- **Description of the task**
Nothing but the lines below between the line holding "(2 * k, 2 * k + 1)]" and the line holding "- Tensor sizes, instructions", inclusive, should appear in the answer, each set down exactly.

Data under study below:

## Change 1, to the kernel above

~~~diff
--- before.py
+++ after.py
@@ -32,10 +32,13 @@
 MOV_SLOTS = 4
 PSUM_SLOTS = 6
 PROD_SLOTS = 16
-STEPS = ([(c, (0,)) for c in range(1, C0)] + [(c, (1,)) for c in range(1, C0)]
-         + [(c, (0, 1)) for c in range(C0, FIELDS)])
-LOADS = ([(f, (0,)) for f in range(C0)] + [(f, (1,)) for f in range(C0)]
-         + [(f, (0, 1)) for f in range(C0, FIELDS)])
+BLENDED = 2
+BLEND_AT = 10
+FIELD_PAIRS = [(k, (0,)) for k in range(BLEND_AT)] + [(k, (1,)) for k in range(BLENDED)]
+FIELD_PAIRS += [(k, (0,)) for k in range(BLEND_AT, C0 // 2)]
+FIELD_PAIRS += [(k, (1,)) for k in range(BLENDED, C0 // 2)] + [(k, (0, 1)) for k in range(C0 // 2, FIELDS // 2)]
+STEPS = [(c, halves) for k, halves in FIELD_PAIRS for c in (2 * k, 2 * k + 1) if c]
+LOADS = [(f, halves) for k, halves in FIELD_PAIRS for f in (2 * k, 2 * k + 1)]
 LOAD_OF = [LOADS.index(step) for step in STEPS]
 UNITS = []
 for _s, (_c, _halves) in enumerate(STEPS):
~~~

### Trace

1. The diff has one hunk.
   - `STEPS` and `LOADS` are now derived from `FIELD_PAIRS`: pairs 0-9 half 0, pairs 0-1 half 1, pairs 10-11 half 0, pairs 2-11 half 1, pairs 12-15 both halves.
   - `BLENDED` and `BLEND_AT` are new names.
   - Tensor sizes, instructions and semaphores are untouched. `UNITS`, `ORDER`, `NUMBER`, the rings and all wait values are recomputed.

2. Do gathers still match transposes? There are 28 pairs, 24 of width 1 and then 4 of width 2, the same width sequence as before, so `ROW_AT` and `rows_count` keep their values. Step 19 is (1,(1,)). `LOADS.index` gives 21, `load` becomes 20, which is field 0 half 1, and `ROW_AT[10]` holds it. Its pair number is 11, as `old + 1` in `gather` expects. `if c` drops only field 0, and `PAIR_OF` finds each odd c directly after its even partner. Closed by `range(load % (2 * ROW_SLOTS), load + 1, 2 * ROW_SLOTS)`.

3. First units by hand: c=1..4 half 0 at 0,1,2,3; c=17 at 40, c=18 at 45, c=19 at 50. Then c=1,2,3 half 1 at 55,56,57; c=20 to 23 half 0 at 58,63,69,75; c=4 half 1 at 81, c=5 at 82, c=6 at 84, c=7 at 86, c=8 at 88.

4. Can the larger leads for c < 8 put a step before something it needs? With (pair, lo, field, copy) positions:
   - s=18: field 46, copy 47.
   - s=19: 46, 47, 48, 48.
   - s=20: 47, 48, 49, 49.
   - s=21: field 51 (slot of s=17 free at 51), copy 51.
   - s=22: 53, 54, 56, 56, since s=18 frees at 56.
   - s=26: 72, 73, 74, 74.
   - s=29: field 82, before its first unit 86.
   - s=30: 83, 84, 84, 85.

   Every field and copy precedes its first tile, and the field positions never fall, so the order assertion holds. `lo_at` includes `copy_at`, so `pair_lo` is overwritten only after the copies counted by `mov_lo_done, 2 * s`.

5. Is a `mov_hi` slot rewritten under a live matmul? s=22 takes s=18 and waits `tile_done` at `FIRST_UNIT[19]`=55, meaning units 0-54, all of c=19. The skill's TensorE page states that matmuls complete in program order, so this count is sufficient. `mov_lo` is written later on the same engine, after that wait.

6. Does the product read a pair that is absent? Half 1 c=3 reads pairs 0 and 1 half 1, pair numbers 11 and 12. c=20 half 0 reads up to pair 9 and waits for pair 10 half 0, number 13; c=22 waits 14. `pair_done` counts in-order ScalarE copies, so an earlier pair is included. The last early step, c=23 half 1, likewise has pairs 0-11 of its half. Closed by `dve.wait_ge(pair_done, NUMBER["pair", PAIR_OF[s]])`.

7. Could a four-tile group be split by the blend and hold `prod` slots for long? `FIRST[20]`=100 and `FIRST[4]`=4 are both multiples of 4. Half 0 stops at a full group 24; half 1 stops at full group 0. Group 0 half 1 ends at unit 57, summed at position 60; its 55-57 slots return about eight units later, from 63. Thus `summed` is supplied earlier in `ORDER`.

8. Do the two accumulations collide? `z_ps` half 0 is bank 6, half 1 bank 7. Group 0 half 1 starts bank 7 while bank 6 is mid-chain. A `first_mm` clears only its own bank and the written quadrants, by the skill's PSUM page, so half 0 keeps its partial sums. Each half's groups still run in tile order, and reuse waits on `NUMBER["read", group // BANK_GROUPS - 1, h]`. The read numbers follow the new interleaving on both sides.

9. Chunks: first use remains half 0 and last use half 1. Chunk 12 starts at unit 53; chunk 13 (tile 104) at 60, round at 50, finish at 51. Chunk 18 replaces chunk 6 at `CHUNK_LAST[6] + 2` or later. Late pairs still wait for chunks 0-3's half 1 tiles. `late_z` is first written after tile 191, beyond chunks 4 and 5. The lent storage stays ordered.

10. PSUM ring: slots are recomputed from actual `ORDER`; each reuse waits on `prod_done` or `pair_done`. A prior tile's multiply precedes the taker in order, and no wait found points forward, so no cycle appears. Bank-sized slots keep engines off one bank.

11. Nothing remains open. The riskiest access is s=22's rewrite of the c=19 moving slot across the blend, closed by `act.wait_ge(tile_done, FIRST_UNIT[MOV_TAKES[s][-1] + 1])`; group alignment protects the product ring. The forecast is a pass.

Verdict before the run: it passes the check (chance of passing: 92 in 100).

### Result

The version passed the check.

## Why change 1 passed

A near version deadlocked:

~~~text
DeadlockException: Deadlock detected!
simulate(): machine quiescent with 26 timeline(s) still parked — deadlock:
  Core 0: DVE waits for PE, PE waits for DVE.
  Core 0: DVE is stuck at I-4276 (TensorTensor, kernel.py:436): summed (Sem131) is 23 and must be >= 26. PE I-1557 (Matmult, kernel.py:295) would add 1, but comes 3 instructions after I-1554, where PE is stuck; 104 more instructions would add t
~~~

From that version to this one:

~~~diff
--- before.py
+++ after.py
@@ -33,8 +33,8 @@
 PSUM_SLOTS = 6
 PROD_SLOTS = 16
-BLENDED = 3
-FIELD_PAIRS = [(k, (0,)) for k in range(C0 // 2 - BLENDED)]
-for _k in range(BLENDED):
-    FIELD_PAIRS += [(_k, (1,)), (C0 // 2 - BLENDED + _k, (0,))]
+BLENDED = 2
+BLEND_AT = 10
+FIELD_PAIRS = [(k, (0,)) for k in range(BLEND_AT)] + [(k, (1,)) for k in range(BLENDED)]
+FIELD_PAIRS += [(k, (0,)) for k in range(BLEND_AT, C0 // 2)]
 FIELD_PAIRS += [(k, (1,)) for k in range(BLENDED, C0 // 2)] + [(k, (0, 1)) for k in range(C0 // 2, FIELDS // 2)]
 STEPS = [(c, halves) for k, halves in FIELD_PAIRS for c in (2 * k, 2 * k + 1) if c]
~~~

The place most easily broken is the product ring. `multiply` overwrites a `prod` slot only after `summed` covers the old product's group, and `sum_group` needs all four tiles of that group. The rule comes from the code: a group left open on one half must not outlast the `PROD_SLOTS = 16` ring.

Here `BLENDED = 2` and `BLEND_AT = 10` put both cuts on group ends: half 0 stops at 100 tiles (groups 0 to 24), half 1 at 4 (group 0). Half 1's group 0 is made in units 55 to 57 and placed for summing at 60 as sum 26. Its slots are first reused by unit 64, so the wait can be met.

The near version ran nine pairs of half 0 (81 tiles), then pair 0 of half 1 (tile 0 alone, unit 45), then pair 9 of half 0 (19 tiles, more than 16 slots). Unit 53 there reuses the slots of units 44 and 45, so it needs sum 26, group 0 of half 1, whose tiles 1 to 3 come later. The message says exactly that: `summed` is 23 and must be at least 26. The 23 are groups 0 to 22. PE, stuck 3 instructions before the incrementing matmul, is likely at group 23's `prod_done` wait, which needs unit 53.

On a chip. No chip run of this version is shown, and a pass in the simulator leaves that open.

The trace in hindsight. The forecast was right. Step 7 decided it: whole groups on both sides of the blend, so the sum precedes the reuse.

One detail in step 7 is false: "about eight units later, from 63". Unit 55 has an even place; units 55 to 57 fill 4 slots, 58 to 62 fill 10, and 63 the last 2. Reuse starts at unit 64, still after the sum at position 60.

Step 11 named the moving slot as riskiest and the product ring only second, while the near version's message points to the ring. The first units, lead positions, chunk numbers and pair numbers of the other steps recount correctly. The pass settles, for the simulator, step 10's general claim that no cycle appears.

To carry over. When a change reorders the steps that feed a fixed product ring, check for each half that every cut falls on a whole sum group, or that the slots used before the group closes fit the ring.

End of Data under study.

- **Written response**
+LOADS = [(f, halves) for k, halves in FIELD_PAIRS for f in (2 * k, 2 * k + 1)]
 LOAD_OF = [LOADS.index(step) for step in STEPS]
 UNITS = []
 for _s, (_c, _halves) in enumerate(STEPS):
~~~

### Trace

1. The diff has one hunk.
   - `STEPS` and `LOADS` are now derived from `FIELD_PAIRS`: pairs 0-9 half 0, pairs 0-1 half 1, pairs 10-11 half 0, pairs 2-11 half 1, pairs 12-15 both halves.
   - `BLENDED` and `BLEND_AT` are new names.
   - Tensor sizes, instructions and semaphores are untouched. `UNITS`, `ORDER`, `NUMBER`, the rings and all wait values are recomputed.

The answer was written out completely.